3. Verweerder heeft de stukken die op de zaak betrekking hebben ingezonden en heeft tevens verweer gevoerd.
4. Ingevolge artikel 8:81, eerste lid, van de Awb – voor zover hier van belang – kan, indien tegen een besluit, voorafgaand aan een mogelijk beroep bij de bestuursrechter, bezwaar is gemaakt, de voorzieningenrechter van de bestuursrechter die bevoegd kan worden in de hoofdzaak op verzoek een voorlopige voorziening treffen indien onverwijlde spoed, gelet op de betrokken belangen, dat vereist. Voor zover de toetsing aan het in dit artikel neergelegde criterium meebrengt dat een beoordeling van het geschil in de hoofdzaak wordt gegeven, heeft het oordeel van de voorzieningenrechter een voorlopig karakter en is dat niet bindend in die procedure.

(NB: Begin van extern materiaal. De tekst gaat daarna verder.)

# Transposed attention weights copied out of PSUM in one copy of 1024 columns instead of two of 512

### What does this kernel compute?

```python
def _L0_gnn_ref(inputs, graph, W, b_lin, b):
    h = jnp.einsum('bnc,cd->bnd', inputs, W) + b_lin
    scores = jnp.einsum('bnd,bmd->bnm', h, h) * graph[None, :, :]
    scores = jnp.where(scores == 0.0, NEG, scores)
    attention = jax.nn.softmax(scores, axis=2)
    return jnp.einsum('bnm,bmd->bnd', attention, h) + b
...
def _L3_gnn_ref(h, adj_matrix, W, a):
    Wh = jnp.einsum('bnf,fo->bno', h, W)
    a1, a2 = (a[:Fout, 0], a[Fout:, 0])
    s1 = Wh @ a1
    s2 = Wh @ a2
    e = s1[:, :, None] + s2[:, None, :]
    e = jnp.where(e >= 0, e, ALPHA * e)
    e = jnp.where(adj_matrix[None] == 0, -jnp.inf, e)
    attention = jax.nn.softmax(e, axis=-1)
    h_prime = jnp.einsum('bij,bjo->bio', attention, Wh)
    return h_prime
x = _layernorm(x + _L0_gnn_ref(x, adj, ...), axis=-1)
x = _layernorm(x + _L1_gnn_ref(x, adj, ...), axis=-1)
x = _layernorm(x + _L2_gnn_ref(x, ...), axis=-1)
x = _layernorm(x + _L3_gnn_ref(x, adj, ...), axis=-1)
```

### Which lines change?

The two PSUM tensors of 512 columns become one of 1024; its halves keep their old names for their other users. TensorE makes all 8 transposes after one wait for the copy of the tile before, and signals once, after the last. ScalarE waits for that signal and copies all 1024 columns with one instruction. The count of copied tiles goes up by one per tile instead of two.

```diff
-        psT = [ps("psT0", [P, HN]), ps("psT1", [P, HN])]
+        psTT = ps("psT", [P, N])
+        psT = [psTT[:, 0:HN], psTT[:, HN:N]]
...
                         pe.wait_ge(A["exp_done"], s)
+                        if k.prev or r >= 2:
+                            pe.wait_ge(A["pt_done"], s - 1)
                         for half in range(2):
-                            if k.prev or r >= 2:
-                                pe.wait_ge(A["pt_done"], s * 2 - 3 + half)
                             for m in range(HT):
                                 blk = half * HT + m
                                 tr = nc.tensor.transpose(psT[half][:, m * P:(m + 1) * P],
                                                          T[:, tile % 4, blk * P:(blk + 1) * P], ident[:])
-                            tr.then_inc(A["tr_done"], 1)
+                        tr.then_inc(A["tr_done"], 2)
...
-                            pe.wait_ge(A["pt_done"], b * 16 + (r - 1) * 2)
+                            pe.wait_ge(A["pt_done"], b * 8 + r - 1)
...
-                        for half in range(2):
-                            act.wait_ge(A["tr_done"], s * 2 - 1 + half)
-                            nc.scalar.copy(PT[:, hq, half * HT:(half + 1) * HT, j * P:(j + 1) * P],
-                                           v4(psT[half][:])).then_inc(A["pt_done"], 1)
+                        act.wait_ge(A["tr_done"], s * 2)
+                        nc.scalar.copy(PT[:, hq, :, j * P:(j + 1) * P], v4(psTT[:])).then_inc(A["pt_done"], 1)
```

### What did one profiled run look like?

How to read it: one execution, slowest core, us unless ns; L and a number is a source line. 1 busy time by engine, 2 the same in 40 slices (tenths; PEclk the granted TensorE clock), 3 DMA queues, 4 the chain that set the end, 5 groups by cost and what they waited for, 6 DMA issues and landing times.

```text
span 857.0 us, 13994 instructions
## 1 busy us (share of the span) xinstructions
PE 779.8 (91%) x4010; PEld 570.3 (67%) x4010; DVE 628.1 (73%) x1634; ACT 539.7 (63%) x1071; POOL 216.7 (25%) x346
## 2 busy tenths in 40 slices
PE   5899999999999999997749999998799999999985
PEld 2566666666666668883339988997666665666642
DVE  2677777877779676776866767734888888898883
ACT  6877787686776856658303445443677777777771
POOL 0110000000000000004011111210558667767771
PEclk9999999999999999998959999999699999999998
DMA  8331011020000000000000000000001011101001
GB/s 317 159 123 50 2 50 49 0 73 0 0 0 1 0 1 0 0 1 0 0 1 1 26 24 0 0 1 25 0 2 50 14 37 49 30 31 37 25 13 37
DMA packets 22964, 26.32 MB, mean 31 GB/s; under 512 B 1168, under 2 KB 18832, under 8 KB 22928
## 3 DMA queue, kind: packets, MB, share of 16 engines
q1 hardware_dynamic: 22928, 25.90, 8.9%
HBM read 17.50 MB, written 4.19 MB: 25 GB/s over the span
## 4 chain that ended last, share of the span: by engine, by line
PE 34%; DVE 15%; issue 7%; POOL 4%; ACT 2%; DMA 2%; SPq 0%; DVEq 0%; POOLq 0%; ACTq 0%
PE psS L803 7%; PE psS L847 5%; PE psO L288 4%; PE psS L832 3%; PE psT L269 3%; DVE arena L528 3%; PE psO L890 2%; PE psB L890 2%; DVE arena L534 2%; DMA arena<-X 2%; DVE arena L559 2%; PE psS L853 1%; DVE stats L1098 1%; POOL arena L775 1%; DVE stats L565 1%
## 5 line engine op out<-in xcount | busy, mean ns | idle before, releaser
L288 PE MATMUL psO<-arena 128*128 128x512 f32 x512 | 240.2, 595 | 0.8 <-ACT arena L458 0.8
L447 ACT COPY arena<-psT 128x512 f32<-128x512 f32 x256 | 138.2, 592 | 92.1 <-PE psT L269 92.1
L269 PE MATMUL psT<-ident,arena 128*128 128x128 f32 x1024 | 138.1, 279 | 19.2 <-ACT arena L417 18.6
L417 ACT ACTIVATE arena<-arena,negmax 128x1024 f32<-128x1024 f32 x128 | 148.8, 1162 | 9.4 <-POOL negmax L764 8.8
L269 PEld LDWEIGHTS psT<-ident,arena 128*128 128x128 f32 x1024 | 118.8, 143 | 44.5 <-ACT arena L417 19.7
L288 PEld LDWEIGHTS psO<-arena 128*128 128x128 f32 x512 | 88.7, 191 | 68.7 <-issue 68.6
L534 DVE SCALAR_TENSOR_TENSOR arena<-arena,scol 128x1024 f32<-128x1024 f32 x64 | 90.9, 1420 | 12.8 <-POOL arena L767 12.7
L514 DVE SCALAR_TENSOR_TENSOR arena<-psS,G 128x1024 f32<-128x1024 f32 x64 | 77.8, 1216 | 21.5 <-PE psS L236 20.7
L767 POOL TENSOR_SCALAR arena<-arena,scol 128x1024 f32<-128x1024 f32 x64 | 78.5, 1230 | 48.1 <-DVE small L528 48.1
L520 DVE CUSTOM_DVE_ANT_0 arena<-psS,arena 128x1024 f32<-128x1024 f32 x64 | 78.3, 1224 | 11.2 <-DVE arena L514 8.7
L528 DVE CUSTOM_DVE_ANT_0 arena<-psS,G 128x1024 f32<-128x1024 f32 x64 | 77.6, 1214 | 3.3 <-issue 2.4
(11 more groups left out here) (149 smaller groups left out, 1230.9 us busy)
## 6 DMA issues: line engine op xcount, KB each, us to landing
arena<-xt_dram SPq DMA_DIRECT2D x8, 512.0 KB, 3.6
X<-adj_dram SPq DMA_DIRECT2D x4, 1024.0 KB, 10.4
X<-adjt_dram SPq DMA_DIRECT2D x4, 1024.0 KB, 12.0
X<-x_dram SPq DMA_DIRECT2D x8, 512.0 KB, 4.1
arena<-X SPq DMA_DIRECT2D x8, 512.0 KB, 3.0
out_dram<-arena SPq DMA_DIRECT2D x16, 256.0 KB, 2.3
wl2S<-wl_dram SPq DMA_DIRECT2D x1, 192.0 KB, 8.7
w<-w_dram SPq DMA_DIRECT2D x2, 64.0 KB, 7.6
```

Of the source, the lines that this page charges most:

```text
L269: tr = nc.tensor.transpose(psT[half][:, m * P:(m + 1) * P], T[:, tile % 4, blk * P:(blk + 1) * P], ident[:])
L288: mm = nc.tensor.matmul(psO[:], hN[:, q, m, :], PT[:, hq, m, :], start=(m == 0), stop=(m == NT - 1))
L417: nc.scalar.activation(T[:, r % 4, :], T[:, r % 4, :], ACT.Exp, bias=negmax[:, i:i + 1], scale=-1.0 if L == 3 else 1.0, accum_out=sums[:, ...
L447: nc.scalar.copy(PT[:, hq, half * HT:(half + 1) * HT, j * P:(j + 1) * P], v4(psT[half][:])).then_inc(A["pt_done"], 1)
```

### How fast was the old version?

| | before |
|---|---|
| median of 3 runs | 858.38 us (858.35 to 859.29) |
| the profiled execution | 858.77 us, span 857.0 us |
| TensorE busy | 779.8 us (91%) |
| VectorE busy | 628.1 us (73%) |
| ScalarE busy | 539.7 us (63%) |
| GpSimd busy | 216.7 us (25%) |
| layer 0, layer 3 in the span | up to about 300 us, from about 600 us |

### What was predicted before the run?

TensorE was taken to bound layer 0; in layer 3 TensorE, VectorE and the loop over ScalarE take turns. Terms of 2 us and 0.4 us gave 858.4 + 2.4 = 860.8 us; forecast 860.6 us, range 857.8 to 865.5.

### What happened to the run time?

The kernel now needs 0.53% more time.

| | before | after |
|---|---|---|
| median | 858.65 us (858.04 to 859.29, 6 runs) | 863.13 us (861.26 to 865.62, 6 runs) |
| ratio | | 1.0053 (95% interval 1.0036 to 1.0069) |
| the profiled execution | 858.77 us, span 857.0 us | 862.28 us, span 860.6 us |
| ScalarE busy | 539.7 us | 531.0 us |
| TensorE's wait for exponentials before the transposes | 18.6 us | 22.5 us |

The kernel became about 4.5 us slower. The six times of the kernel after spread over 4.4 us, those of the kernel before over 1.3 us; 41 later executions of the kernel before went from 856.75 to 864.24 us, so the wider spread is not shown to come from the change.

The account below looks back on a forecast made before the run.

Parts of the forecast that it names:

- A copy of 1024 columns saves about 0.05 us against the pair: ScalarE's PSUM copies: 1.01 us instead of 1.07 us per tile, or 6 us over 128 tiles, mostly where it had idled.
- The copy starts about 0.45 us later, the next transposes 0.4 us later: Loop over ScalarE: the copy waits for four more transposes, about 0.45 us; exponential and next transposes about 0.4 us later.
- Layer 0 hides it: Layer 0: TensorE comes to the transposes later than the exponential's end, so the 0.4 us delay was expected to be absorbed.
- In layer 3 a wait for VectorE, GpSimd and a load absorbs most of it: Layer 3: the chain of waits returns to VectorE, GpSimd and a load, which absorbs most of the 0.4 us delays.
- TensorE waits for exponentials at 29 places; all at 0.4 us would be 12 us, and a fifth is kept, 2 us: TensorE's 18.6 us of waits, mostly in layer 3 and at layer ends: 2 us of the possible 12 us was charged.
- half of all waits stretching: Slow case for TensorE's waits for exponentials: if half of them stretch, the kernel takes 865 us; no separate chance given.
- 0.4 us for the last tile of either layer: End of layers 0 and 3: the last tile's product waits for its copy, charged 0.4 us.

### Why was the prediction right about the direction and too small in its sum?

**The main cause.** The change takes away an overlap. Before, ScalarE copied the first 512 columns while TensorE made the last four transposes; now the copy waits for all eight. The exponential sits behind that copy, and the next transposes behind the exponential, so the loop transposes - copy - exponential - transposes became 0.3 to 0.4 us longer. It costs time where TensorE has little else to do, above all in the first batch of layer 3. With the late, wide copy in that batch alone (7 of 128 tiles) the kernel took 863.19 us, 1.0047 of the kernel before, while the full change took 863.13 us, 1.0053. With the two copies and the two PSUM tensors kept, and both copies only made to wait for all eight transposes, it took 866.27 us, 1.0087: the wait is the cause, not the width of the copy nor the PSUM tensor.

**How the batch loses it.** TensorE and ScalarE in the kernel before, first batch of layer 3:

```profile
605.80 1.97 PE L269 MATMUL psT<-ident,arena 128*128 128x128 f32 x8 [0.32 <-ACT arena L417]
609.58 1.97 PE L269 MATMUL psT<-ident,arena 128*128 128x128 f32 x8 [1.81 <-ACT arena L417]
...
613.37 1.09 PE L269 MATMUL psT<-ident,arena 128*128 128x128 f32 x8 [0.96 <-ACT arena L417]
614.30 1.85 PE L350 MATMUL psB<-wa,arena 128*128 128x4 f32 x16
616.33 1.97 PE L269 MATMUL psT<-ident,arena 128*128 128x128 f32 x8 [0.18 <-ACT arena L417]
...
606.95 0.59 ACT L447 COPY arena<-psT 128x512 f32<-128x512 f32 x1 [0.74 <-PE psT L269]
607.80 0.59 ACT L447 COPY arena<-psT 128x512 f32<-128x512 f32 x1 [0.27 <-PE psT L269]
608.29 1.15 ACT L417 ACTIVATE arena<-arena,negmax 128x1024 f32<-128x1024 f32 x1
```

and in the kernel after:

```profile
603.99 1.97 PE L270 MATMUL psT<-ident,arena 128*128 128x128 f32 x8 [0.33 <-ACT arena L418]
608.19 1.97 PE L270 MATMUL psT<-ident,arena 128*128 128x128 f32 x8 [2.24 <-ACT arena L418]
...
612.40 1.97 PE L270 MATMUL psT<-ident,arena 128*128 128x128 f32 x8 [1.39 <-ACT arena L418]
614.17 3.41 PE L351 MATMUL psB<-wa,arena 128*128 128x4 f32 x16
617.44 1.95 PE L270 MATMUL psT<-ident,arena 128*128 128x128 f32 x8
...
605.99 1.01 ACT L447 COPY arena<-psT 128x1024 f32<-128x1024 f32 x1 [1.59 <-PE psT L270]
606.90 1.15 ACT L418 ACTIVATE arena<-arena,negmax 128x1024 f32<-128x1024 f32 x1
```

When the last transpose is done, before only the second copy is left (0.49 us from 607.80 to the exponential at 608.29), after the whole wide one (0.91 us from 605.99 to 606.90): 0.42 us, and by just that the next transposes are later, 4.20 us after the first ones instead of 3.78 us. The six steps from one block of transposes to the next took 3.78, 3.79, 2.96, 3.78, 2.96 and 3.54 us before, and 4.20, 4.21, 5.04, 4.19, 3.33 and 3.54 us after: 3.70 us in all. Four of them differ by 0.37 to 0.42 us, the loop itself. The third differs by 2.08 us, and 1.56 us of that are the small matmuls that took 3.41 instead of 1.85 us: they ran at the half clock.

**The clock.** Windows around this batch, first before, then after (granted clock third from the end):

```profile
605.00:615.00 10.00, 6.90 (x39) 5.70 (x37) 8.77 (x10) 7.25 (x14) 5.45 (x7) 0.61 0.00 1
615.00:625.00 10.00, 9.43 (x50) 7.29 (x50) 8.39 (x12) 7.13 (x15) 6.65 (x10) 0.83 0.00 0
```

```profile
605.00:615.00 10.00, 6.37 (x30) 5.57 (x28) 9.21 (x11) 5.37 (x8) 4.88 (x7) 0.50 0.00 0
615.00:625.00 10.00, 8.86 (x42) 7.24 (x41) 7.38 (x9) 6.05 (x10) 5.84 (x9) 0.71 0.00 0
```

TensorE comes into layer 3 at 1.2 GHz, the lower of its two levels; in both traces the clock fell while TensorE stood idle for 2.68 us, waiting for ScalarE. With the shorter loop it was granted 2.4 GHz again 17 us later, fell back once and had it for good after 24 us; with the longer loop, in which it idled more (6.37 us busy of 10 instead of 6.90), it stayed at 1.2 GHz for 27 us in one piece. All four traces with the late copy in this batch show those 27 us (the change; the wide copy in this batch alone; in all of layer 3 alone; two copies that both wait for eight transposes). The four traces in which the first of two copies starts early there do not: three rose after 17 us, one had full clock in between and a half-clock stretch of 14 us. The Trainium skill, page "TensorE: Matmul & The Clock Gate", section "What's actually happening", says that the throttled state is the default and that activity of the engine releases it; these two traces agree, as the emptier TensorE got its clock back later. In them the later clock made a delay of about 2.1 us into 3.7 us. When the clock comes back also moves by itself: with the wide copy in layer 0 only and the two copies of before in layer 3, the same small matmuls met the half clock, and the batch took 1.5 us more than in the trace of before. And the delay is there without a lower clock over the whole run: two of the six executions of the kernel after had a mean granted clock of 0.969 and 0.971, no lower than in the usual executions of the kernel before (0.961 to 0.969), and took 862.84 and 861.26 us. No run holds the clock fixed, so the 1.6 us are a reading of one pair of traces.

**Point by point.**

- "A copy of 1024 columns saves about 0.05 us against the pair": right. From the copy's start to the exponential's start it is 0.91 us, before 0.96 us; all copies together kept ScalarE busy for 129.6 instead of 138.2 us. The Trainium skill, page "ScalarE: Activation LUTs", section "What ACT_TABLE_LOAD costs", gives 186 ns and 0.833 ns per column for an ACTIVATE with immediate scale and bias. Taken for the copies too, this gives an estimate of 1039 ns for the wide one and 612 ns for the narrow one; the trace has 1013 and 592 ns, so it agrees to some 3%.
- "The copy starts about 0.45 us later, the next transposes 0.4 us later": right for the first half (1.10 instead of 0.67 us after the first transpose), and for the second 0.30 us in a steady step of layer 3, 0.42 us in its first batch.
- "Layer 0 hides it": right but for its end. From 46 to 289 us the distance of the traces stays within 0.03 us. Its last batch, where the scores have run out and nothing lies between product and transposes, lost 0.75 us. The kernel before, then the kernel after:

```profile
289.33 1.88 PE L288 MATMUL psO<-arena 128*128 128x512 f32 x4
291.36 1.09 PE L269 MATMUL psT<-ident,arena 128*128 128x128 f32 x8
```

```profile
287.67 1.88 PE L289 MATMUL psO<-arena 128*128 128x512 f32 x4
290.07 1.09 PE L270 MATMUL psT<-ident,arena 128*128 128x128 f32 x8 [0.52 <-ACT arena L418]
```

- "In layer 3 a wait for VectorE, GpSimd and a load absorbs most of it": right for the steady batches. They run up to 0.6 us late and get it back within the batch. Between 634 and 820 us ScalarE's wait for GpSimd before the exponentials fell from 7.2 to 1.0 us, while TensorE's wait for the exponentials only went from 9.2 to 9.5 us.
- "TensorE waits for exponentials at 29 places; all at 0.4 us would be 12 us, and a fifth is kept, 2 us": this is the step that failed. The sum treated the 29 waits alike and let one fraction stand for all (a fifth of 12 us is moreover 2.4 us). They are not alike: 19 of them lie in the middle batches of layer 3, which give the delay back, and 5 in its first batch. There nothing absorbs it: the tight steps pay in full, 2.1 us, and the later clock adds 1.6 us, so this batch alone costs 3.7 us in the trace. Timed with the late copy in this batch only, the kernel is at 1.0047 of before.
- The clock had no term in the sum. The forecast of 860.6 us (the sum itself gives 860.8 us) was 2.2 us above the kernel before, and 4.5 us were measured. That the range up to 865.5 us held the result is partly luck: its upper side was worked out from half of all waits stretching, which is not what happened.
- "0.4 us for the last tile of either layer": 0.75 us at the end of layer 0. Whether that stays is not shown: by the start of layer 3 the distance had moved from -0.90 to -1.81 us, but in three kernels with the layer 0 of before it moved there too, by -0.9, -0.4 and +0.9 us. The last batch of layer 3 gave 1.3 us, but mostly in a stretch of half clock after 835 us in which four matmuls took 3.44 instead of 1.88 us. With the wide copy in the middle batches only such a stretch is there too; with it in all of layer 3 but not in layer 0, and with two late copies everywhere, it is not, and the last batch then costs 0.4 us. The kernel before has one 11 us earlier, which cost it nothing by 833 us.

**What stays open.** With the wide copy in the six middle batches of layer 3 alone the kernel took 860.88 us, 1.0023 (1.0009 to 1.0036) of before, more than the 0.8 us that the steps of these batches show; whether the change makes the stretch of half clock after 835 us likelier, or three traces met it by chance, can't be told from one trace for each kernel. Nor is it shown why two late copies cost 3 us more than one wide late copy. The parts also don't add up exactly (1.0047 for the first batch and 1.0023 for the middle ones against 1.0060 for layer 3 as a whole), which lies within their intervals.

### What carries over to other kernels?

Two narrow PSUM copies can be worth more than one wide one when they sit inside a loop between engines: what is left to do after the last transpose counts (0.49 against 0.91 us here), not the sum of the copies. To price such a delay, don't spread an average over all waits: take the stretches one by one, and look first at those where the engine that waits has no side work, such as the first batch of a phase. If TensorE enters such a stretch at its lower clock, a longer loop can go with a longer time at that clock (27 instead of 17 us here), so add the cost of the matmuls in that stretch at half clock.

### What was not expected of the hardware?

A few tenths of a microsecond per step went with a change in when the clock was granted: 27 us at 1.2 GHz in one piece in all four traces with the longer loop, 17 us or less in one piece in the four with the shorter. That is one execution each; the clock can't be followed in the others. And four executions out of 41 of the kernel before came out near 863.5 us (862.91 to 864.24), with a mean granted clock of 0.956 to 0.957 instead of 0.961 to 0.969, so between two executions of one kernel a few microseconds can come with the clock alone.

5. Ingevolge artikel 8:83, vierde lid, van de Awb – zakelijk weergegeven – kan de voorzieningenrechter zonder zitting uitspraak doen, indien onverwijlde spoed dat vereist en partijen daardoor niet in hun belangen worden geschaad. Naar het oordeel van de voorzieningenrechter doet zich in het onderhavige geval een situatie als bedoeld in voormelde bepaling voor.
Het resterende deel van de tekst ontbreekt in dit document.